Assignment: Among the lines below, how many carry the string "banks"? Reply with a number and nothing else.

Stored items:
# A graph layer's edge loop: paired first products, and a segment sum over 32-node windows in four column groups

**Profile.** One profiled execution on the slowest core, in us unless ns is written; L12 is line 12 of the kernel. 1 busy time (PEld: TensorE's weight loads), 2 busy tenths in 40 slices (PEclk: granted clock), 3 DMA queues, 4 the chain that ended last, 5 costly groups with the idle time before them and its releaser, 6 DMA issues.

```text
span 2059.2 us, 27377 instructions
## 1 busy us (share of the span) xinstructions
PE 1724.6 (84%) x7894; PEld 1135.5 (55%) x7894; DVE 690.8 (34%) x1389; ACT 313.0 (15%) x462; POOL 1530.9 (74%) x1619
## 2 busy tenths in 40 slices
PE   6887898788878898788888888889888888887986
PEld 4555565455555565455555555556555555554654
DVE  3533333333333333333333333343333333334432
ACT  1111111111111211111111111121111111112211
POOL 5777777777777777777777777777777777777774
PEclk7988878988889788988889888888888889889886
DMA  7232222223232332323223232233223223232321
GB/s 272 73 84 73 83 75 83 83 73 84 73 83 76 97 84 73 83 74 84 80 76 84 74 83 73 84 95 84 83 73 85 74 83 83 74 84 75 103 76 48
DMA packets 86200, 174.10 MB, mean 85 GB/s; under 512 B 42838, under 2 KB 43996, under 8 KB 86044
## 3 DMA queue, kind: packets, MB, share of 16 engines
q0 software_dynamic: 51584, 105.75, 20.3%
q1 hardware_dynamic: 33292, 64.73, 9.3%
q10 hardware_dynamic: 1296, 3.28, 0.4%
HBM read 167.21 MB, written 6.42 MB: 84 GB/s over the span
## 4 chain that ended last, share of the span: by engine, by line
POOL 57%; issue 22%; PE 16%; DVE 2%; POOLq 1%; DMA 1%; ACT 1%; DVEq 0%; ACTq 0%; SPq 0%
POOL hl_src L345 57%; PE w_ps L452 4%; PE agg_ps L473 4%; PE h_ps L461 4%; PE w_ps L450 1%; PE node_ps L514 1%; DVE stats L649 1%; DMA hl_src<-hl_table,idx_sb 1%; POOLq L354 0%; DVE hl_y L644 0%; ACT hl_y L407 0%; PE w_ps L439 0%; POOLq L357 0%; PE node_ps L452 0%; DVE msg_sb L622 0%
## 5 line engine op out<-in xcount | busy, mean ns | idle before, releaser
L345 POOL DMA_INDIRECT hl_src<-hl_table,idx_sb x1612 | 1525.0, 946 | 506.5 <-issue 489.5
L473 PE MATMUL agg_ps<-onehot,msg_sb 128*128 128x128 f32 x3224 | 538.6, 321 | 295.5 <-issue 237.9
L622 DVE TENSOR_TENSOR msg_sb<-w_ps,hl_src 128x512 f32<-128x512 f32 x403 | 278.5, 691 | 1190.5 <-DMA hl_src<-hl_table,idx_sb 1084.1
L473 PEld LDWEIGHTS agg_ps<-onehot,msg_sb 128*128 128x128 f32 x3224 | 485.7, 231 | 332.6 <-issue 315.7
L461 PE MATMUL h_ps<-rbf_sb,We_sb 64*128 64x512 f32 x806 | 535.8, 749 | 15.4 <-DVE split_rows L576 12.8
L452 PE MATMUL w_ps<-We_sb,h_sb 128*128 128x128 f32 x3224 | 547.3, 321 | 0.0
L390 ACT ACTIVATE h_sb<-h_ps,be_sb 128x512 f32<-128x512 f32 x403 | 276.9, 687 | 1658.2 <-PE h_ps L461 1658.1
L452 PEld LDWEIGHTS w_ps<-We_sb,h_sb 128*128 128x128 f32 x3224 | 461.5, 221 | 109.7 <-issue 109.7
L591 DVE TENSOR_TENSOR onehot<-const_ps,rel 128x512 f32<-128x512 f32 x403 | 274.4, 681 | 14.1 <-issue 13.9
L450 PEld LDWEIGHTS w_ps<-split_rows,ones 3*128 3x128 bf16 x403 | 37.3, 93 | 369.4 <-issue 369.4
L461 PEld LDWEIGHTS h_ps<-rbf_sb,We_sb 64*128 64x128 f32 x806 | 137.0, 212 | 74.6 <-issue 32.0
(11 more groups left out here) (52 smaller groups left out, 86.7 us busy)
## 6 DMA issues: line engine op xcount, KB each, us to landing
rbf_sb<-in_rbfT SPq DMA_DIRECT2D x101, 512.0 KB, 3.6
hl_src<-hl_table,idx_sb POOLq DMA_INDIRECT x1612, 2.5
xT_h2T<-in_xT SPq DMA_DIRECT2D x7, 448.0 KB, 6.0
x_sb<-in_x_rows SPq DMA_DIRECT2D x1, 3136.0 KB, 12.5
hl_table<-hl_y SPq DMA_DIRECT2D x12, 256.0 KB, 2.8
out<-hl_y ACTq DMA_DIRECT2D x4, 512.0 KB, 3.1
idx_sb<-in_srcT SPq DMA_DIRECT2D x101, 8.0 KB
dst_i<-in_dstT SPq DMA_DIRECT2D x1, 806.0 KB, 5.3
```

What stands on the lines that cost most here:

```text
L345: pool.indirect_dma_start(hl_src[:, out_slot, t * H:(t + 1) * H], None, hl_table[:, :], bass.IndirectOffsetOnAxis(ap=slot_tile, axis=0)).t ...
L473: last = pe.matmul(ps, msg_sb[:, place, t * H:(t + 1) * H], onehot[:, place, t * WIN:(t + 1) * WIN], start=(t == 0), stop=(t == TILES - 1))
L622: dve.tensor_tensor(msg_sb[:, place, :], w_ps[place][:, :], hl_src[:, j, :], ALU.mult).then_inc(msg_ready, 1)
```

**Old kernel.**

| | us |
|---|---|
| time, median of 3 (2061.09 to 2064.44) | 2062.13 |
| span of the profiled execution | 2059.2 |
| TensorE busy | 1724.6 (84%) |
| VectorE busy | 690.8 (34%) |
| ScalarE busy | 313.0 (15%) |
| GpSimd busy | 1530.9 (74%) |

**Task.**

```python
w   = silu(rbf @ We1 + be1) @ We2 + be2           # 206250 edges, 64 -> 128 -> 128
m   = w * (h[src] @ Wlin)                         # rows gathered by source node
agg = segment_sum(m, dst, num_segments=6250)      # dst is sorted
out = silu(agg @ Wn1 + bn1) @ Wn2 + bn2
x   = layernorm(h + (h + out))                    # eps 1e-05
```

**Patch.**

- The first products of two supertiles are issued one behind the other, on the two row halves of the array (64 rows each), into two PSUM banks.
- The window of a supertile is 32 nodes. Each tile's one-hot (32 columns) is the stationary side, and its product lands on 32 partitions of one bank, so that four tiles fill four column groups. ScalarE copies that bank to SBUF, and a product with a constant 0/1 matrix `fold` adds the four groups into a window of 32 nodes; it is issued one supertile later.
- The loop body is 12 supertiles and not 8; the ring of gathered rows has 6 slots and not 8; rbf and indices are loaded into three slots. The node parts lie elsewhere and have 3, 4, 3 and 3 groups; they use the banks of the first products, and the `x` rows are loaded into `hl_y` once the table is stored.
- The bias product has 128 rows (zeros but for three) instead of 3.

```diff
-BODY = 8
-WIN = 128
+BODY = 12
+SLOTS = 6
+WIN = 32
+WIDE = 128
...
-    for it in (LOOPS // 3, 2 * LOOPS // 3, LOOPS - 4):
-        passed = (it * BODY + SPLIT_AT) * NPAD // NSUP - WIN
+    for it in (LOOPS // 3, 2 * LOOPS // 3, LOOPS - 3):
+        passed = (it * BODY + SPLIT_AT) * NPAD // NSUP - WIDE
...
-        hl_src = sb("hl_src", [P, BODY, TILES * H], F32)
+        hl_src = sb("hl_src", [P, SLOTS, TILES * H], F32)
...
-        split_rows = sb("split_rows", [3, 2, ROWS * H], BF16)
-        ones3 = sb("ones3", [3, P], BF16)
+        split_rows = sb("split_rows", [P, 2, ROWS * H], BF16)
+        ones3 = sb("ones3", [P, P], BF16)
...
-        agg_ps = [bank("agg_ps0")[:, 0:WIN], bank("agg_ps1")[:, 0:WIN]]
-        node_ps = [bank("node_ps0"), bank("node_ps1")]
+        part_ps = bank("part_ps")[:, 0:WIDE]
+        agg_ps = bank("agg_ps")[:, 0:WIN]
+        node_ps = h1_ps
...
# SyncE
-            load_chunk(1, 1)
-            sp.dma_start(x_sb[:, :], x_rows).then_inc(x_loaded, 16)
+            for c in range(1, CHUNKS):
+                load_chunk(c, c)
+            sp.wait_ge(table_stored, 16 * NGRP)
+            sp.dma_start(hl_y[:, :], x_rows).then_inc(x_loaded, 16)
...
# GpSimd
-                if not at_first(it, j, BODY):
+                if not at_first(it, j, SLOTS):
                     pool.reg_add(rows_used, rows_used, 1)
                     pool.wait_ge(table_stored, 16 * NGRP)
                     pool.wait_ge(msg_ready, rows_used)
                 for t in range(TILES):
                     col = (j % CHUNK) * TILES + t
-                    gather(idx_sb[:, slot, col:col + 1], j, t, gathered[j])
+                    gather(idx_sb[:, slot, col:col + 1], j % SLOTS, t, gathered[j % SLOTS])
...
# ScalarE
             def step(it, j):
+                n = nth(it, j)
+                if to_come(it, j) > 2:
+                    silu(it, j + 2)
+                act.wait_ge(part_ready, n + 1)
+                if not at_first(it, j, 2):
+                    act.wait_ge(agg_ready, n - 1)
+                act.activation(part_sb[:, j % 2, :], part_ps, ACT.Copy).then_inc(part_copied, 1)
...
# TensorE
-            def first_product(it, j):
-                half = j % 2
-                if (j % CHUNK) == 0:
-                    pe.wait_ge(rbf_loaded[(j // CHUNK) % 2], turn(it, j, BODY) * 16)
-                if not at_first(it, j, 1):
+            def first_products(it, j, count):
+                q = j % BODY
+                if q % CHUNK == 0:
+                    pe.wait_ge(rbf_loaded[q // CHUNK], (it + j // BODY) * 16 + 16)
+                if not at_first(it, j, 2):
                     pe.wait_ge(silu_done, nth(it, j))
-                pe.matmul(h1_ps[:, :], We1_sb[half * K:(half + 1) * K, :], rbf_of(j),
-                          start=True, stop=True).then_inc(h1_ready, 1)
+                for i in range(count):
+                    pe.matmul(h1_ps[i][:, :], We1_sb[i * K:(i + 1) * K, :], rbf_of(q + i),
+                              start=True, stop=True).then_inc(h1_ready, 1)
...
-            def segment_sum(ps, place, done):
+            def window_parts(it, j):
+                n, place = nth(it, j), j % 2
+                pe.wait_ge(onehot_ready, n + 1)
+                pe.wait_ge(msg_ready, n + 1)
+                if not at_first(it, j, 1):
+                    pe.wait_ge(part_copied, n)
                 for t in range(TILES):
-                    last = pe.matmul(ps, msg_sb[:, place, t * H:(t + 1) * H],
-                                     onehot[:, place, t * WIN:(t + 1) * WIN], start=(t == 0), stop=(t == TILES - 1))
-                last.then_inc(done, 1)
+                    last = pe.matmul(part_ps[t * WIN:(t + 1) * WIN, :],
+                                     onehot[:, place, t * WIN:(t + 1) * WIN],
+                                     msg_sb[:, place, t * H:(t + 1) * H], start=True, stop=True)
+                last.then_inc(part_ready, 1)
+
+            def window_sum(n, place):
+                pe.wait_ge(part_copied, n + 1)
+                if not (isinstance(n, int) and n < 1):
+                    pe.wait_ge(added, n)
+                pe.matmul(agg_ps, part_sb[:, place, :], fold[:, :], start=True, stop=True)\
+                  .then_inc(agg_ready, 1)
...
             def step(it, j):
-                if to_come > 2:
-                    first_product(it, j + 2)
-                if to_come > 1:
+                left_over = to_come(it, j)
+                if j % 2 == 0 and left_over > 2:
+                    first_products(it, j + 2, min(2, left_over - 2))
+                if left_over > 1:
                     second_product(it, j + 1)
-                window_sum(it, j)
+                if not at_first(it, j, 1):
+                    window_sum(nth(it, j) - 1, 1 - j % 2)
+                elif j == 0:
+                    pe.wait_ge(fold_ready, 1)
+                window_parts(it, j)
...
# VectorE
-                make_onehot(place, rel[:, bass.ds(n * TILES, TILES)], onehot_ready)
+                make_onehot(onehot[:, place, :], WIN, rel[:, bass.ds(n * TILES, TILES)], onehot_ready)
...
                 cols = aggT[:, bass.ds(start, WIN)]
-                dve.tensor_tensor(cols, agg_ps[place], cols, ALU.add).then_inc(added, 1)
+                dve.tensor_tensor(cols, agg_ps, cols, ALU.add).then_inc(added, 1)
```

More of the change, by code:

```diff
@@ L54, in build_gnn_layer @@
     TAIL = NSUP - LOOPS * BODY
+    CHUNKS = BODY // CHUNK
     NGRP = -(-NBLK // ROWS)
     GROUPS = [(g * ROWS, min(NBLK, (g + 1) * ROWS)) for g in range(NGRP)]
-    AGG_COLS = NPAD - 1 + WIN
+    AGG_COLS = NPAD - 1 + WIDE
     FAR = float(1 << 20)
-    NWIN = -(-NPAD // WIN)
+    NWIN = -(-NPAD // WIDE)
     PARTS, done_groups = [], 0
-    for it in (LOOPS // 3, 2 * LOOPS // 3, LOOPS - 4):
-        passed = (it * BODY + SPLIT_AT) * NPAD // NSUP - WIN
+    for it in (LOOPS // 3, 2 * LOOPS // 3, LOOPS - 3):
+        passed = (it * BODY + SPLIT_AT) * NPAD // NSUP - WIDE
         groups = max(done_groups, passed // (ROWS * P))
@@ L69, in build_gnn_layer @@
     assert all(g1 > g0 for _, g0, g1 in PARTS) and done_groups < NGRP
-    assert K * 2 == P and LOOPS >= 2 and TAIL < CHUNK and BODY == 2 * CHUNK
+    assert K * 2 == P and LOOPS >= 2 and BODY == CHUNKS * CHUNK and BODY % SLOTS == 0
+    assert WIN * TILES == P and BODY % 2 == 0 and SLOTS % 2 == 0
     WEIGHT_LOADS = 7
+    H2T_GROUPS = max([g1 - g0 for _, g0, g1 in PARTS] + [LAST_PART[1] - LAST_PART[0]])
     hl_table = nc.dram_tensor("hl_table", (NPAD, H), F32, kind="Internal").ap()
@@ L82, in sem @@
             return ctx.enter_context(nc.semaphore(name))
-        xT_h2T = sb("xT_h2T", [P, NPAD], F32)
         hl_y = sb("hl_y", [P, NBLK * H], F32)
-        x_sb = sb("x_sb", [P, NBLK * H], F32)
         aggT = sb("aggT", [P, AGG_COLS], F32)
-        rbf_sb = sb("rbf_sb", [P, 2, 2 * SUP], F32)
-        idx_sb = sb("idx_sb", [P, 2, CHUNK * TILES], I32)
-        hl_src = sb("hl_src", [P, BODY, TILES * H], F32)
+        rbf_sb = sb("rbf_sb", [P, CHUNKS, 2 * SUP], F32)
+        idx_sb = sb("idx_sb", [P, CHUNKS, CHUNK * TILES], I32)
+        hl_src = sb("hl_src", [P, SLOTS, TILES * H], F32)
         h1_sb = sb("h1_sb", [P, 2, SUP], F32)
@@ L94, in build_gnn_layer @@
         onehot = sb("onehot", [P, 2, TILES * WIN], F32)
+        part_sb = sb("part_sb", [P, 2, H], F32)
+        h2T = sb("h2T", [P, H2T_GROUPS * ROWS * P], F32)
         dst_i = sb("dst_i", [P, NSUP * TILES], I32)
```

Exercise response: 2